Fixing one more term=1 I get something closer to your seq., but still
not the same values:
1, 1, 1, 1, 1, 1, 2, 2, 2, 3, 5, 5, 6, 7, 10, 13, 17, 18, 23, 30, 40, 47...
But wouldn't it be more natural to take a0=0, a1=1 and then use the rules ?
with this I get:
0, 1, 0, 0, 0, 1, 0, 1, 0, 1, 1, 3, 0, 2, 2, 6, 3, 6, 3, 11, 10, 16,
10, 23, 23, 40...

c)
I understand that your motivation is to transpose every existing seq.
definition using "primes" to the analogue using "semiprimes", but
(especially in this case) isn't this a bit arbitrary ? shouldnt it
then logically be done for any increasing sequence? (e.g., squares,
even/odd numbers (maybe the same), cubes, factorials, ...)

i.e. (highly unoptimized):
nonLinGenFib( d, a=[0,1] /*initial vals*/) = {
 for( i = #a, d[ #d ], a=concat( a,0);
  for( j=1, #d, if( d[j] + 1 >= #a, break);
  a[#a] += a[ #a - d[j] ])); a }

nonLinGenFib(vector(10,i,prime(i)),[1,1])
/* this is "primonacci" */
[1, 1, 1, 2, 2, 4, 5, 8, 12, 16, 26, 36, 55, 81, 118, 177, ...]

nonLinGenFib(vector(10,i,prime(i)),[0,1])
/* this would be the natural version of "primo..." */
[0, 1, 0, 1, 1, 1, 3, 2, 6, 6, 10, 16, 20, 35, 46, 72, 105,...]
=A023360: Number of compositions of n into sums of primes.

nonLinGenFib([4,6,9,10,14,15,21],[0,1])
/* this would be the natural version of semiprimo...*/
[0, 1, 0, 0, 0, 1, 0, 1, 0, 1, 1, 3, 0, 2, 2, 6, 3, 6, 3, 11, 10,...]
I conjecture (i.e. don't want to write out the proof...) that this is
NEW SEQ: Number compositions of n into sums of semiprimes.
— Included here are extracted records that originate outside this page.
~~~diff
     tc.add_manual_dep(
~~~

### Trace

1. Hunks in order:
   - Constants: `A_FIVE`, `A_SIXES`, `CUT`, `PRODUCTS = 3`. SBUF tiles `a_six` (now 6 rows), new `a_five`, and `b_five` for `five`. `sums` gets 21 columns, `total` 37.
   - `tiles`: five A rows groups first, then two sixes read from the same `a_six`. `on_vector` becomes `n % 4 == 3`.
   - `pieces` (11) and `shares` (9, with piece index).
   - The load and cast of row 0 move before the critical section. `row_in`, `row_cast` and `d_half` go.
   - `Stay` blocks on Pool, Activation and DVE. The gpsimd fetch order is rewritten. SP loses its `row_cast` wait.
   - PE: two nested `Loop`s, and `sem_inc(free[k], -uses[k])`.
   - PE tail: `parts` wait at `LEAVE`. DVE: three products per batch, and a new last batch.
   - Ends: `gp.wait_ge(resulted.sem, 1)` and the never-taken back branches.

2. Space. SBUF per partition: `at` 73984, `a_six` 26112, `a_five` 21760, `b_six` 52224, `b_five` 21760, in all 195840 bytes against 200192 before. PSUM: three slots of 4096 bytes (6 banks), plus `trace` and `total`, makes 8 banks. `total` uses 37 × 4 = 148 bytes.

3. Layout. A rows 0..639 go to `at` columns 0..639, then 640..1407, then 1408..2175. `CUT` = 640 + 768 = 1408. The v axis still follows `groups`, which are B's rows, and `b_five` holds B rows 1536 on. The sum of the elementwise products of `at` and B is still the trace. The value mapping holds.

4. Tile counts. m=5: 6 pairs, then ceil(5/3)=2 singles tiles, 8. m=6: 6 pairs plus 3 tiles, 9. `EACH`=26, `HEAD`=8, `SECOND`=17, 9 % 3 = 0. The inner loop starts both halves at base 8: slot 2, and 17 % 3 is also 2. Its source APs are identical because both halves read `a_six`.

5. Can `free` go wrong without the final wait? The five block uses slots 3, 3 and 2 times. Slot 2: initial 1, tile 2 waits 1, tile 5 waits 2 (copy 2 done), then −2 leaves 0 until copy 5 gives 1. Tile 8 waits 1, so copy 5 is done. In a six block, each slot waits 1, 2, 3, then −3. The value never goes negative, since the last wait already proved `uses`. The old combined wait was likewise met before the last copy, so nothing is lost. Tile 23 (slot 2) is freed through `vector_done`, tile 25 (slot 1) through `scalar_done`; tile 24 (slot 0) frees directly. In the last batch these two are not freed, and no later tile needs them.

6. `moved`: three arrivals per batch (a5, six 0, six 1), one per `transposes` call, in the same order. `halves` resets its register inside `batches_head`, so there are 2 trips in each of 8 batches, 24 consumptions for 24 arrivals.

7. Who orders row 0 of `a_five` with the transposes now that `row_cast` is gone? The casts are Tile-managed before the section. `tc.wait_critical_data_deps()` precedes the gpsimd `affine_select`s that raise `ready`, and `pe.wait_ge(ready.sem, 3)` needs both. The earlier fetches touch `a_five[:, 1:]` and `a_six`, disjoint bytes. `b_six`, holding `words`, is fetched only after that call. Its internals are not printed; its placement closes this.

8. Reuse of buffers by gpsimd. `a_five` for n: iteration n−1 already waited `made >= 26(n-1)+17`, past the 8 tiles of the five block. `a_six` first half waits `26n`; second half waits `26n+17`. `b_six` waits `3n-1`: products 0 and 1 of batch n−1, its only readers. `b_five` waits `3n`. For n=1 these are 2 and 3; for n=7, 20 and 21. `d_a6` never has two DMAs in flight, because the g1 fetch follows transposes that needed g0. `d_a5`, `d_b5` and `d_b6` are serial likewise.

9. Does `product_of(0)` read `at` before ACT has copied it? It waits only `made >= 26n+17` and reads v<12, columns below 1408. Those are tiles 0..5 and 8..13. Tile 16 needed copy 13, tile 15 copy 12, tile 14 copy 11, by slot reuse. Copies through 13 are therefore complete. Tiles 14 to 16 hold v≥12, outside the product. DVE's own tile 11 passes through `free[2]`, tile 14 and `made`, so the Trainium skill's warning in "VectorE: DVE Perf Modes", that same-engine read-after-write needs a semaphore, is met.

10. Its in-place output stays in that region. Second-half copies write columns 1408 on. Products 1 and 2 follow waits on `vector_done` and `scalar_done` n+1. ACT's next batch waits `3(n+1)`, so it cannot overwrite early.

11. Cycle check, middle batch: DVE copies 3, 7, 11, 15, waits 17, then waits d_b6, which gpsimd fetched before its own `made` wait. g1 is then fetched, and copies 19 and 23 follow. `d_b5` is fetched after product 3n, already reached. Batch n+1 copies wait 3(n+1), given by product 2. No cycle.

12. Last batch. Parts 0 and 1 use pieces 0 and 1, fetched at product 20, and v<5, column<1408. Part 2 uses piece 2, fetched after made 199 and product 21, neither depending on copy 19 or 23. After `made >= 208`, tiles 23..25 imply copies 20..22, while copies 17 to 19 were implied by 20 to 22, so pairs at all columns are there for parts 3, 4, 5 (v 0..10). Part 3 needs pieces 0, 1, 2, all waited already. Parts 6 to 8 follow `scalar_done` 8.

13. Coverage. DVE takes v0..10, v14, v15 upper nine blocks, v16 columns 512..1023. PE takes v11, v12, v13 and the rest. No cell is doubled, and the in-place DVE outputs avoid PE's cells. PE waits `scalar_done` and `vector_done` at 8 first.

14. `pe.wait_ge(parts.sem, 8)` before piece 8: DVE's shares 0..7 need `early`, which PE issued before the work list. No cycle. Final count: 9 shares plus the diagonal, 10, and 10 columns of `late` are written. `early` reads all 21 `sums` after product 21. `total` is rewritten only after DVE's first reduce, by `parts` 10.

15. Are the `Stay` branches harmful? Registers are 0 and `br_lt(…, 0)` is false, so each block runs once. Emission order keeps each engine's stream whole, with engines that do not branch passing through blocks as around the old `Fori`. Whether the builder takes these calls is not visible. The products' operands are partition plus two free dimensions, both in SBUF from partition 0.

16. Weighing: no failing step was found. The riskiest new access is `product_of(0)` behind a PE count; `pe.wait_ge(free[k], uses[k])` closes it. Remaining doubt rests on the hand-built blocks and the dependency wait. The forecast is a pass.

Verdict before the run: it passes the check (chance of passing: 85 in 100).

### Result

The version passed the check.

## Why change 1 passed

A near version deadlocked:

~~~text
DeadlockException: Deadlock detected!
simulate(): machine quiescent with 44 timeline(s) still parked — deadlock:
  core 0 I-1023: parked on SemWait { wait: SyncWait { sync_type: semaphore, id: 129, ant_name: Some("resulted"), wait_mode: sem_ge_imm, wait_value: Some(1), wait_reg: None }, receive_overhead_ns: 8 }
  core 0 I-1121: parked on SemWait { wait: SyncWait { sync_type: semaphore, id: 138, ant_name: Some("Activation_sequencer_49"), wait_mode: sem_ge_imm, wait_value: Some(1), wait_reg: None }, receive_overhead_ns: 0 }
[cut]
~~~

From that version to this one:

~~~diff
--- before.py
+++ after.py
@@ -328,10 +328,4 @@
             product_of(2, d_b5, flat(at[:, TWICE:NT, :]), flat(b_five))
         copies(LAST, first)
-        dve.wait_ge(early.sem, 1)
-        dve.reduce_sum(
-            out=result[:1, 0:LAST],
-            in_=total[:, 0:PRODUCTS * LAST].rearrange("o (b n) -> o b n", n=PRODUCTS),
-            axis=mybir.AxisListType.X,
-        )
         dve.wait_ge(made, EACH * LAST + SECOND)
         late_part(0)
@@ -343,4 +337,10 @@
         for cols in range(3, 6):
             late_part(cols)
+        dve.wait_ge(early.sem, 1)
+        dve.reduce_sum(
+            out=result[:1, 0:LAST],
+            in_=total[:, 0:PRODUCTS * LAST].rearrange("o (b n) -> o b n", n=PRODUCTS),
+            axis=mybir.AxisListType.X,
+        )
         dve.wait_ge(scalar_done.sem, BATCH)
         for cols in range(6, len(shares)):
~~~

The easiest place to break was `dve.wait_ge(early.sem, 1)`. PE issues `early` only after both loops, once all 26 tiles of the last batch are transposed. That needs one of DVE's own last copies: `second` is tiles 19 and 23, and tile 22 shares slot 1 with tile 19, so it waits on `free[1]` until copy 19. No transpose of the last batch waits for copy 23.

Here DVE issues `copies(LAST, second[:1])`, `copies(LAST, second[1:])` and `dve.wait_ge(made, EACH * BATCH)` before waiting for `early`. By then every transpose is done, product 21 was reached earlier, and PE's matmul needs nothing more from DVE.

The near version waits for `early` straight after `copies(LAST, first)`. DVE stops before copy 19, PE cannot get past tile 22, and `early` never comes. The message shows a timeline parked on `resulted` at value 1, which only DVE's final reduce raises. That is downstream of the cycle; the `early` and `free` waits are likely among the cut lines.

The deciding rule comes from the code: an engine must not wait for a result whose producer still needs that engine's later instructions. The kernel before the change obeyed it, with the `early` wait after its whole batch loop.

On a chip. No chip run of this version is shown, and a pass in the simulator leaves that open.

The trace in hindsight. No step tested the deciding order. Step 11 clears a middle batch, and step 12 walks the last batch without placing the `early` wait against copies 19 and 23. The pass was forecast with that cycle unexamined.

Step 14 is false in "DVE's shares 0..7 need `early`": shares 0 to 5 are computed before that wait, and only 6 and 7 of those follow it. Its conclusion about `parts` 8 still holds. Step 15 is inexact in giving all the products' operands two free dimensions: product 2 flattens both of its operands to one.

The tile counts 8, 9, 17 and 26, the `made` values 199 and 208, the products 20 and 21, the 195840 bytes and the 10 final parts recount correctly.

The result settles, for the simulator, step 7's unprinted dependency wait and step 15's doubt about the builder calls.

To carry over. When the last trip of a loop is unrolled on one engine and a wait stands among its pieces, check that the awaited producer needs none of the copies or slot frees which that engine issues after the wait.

nonLinGenFib([4,6,9,10,14,15,21,22,25],[1,1])
/*the 1,1 version*/
[1, 1, 0, 0, 1, 1, 1, 1, 1, 2, 4, 3, 2, 4, 8, 9, 9, 9, 14, 21, 26, 26,
33, 46, 63, 74]

nonLinGenFib([4,6,9,10,14,15,21,22,25],[1,1])
/*the 1,1,1 version*/
[1, 1, 1, 0, 1, 1, 2, 1, 2, 2, 5, 4, 5, 4, 10, 11, 15, 12, 20, 24, 37,
36, 49...]

nonLinGenFib([4,6,9,10,14,15,21,22,25,26,33],[1,1,1,1])
/*the 1,1,1,1 version : this should be yours */
[1, 1, 1, 1, 1, 1, 2, 2, 2, 3, 5, 5, 6, 7, 10, 13, 17, 18, 23, 30, ...]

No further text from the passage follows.